12. Civil aviation conference

Comment is sparse and not detailed. On the whole, however, people seem pessimistic, both because of Russia's absence, which is regretted, and because they consider there is little chance of competing successfully against the U.S.A. or of coming to an agreement with her. Some think the Americans are only concerned with protecting their own interests.

A few, however, believe that our standards of production are such as to ensure us success.

Scottish people feel Prestwick should be the chief British air terminal after the war; some add that there are forces at work trying to prevent this.

(1. 2. 5. 6. 7. 11. 12)

13. Air Chief Marshal Sir Trafford Leigh-Mallory

There is much concern and regret at the loss of “this valued leader”. A few wonder whether it would have occurred “if his farewell party had not been reported in the press”, adding that the approximate date of departure was well known to a number of people. Some feel the plane should have been escorted all the way.

(2. 3. 5. 9)

14. Lord Moyne's assassination

Horror and concern, with some increase in anti-Semitic feeling, continue. The Prime Minister's statement (November 17) warning the Jewish organisations is approved.

(1. 2. 3. 6. 7. 8. 9. 12)

5. U.S. presidential election

The re-election of President Roosevelt for a fourth term is again referred to with great pleasure; “a well-tried friend again in office.”

(1. 3. 5. 6. 7. 9. 10)

16. News presentation

On the whole, news presentation is thought satisfactory; there are, however, a few complaints of people being treated like children, and not given the full facts. There is again much praise for War Commentaries - particularly those of Hastings and Joubert - and, to a lesser extent, for War Reports.

There are continued complaints of poor reception.

(1. 2. 3. 4. 5. 6. 7. 8. 9. 10. 12)



17. Ice-cream

The lifting of the ban on the manufacture of ice-cream has been greeted with mixed feelings - mainly critical. Though some say the idea is “tempting”, others ask “who wants ice-cream this weather?”

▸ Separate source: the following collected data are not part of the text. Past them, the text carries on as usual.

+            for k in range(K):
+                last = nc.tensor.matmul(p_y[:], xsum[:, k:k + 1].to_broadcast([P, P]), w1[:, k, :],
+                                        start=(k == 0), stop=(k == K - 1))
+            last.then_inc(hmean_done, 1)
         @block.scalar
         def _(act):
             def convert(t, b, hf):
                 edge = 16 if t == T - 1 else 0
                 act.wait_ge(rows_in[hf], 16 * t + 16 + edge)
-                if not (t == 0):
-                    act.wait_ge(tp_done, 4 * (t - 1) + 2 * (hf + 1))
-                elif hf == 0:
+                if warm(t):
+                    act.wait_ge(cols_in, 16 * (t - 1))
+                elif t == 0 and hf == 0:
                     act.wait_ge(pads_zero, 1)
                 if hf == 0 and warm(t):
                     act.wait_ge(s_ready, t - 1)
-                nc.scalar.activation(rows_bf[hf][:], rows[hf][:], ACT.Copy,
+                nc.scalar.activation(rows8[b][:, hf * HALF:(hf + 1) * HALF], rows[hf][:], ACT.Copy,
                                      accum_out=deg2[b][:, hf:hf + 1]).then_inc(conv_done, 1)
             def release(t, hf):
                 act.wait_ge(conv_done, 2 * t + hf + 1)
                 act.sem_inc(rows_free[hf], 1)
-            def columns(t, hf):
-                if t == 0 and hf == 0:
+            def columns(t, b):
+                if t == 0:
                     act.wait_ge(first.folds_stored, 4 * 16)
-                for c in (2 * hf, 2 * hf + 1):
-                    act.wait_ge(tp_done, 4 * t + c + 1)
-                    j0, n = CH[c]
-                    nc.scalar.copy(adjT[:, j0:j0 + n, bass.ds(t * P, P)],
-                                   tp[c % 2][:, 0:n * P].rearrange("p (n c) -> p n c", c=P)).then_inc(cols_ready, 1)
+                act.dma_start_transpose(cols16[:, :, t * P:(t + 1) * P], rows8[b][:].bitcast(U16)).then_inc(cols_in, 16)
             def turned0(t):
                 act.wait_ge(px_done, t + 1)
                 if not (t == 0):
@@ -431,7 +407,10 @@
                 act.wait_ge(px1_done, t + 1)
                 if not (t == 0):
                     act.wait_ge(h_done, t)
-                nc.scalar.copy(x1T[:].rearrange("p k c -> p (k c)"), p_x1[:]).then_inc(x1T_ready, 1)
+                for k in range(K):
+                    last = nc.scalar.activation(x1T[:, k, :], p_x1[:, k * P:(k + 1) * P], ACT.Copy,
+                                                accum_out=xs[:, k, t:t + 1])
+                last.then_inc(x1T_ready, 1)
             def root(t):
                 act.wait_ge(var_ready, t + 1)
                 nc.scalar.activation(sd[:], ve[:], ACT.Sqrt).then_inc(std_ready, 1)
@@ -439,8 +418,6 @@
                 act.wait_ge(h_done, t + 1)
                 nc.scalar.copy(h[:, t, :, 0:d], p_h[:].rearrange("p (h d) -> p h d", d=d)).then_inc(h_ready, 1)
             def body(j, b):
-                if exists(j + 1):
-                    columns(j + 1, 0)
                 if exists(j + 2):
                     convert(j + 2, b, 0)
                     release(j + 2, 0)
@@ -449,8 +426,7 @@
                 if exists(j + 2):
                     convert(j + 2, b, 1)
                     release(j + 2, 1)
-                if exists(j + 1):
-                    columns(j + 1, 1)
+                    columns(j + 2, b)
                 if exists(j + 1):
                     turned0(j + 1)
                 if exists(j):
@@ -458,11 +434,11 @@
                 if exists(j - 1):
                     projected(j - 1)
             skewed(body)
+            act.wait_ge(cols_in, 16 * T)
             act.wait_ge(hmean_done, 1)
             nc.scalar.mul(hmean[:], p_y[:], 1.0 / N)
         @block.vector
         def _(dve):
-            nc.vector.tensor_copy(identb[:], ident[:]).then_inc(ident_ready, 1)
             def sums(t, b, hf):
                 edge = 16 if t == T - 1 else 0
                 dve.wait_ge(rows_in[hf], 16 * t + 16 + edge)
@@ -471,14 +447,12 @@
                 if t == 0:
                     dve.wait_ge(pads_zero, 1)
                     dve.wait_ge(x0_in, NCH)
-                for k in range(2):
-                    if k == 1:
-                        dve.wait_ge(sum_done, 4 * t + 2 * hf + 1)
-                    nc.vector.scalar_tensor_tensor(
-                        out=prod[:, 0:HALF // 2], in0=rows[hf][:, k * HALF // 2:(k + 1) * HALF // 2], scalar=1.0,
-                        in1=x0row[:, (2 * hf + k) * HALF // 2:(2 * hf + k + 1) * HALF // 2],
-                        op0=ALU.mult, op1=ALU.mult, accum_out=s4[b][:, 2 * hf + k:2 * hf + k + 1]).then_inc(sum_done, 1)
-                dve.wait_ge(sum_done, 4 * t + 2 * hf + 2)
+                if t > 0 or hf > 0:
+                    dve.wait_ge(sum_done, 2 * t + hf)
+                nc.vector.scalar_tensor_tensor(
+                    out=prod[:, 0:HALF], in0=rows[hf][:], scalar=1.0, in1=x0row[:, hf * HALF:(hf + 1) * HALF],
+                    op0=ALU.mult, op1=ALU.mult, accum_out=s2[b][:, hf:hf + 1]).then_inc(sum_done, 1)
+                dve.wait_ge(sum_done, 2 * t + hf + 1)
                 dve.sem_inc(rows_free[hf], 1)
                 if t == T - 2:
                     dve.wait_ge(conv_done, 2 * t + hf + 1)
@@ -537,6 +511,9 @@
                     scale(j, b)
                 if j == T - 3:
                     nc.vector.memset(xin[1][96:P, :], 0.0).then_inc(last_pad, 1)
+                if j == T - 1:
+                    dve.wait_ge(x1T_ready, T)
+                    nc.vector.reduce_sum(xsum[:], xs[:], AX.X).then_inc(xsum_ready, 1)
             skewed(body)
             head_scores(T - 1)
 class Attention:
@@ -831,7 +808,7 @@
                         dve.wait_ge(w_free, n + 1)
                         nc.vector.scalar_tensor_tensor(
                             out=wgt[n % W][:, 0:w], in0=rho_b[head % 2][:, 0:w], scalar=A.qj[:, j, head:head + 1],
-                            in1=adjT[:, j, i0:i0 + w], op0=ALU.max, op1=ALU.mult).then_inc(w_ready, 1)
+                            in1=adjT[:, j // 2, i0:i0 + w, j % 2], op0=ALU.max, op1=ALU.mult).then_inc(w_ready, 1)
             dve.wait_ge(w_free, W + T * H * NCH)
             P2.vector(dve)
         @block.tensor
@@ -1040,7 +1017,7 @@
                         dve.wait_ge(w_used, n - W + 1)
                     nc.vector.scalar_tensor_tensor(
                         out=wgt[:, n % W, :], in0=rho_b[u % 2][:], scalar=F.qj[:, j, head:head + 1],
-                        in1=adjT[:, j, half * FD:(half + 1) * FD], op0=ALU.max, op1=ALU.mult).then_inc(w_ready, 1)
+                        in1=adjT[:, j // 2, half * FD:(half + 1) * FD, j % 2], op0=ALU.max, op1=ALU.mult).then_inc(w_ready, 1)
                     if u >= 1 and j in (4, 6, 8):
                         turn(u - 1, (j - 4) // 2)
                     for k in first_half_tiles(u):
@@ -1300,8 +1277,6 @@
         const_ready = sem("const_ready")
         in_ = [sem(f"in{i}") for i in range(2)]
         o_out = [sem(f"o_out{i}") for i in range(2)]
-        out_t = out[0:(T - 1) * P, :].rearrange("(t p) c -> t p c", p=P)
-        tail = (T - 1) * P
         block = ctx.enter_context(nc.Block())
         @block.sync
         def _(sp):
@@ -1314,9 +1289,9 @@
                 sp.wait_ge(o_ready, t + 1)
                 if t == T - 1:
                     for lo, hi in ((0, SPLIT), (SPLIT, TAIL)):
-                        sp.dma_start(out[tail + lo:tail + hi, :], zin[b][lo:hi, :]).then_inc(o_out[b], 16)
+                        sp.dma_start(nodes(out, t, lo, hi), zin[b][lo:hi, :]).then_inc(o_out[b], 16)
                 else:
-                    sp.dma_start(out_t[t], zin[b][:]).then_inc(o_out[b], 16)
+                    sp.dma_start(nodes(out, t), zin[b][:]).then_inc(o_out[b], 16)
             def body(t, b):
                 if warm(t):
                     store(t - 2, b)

The main criticism, however, is that the ingredients could be put to better use if issued to householders.

(2. 3. 4. 5. 6. 8. 10)


18. U.S. troops in this country

During the past four weeks there has been a further decline in comment, due mainly to the departure of U.S. troops from many districts.

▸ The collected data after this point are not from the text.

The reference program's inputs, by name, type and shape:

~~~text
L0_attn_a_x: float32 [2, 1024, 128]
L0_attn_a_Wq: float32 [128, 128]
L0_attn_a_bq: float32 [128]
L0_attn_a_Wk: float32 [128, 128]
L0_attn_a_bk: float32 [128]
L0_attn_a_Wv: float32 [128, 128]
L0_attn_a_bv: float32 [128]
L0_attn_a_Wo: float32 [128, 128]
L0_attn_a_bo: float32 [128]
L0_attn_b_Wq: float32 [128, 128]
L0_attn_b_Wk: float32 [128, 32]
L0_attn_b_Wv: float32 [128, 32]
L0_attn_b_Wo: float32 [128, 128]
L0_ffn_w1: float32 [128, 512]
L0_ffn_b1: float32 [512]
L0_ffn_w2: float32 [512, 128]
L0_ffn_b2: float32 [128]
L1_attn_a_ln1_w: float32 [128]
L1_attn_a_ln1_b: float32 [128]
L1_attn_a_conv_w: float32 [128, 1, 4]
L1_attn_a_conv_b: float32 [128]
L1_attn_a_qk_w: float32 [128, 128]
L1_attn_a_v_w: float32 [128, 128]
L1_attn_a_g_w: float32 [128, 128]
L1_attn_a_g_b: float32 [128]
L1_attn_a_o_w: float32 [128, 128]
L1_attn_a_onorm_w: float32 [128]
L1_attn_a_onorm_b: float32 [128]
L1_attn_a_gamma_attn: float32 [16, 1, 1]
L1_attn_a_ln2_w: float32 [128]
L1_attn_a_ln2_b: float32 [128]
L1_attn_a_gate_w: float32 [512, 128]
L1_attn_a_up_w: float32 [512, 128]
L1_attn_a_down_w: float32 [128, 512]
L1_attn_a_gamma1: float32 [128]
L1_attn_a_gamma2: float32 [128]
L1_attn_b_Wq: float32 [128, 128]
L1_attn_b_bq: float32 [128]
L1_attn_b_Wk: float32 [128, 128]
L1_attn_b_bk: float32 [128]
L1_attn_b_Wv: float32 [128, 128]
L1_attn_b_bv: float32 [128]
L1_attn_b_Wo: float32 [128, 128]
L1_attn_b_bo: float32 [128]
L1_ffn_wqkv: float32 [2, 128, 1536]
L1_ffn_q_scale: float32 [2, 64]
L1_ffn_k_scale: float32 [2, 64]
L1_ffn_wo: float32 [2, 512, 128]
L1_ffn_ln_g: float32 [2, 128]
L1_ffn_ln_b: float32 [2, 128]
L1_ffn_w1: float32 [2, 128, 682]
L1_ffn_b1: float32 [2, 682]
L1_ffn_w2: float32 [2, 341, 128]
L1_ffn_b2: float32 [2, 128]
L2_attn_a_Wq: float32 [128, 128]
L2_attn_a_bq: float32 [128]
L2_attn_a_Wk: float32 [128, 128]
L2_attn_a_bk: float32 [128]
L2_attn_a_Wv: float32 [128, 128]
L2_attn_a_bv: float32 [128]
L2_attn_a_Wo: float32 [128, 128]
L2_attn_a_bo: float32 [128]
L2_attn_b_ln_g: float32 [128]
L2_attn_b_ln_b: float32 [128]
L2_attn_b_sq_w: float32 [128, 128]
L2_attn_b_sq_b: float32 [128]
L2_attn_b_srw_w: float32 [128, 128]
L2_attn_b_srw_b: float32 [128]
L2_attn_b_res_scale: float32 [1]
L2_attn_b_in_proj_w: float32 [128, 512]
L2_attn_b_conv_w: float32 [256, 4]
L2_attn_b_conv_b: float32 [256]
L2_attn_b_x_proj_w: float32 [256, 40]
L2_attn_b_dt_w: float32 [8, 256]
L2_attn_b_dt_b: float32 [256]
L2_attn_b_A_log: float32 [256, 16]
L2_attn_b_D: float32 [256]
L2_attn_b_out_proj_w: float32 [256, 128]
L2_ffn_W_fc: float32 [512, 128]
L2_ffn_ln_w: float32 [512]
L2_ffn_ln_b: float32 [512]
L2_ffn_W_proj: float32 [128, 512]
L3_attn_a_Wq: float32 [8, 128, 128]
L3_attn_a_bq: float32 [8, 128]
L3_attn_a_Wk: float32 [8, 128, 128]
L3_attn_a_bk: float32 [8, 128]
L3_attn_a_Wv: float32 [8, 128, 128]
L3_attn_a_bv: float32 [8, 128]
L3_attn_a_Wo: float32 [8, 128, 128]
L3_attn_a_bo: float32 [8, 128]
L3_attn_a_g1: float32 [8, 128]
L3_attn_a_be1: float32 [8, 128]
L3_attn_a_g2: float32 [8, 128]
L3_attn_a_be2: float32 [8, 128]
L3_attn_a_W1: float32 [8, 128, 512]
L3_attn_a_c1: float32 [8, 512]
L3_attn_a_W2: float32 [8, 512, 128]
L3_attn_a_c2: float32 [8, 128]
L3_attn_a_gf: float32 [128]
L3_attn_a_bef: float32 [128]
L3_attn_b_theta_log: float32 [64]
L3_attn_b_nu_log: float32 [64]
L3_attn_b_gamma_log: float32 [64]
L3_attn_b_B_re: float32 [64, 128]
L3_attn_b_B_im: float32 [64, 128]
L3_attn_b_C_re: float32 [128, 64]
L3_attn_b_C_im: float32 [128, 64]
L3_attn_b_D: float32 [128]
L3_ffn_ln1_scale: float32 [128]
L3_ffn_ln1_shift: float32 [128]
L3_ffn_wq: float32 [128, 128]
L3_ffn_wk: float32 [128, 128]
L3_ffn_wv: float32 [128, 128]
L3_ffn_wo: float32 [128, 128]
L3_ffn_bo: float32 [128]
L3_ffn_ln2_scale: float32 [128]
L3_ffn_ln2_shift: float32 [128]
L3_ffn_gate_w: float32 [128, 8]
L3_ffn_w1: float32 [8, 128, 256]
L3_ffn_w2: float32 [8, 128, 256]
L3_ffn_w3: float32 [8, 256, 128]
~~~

Relations have continued very cordial on the whole, and appreciation and tolerance have been enhanced by U.S. military successes in the Far East and in Europe. The Americans here are praised for their help in air raids, their friendliness, and their “homely ways”. People again say that criticism comes largely from those who do not know any Americans personally; at the same time, there is considerable relief in areas from which U.S. troops have departed.

Comment otherwise has been about:

  1. Behaviour with women and girls (Nine Regions). Comment is on familiar lines, some blaming the girls, who are chiefly attracted, it is said, by the amount of money the men are willing to spend on them.

  2. U.S. pay, compared to British (Six Regions). The disparity continues to cause resentment.

  3. Driving (Five Regions). Complaints are particularly about fast driving along narrow, winding country roads, and of blinding headlights. Some say road accidents in which U.S. vehicles are involved have increased recently.

  4. General behaviour (Five Regions). A small amount of criticism of boastfulness, drunkenness, and lack of discipline, and some comment about the number of Americans involved in recent murder cases.

  5. Coloured troops (Four Regions). There is praise for their quiet, considerate, well-mannered behaviour; though in the Southern Region there is some disapproval of the “gangster-type” of negro recently drafted into camps formerly occupied by well-behaved coloured troops.

  6. General conditions (Three Regions). There is a feeling that U.S. troops are better looked after over leisure, food and leave than our own men.

  7. Hospitality (Three Regions). Some feel more should be done to provide for the men's leisure time and to encourage families to offer hospitality.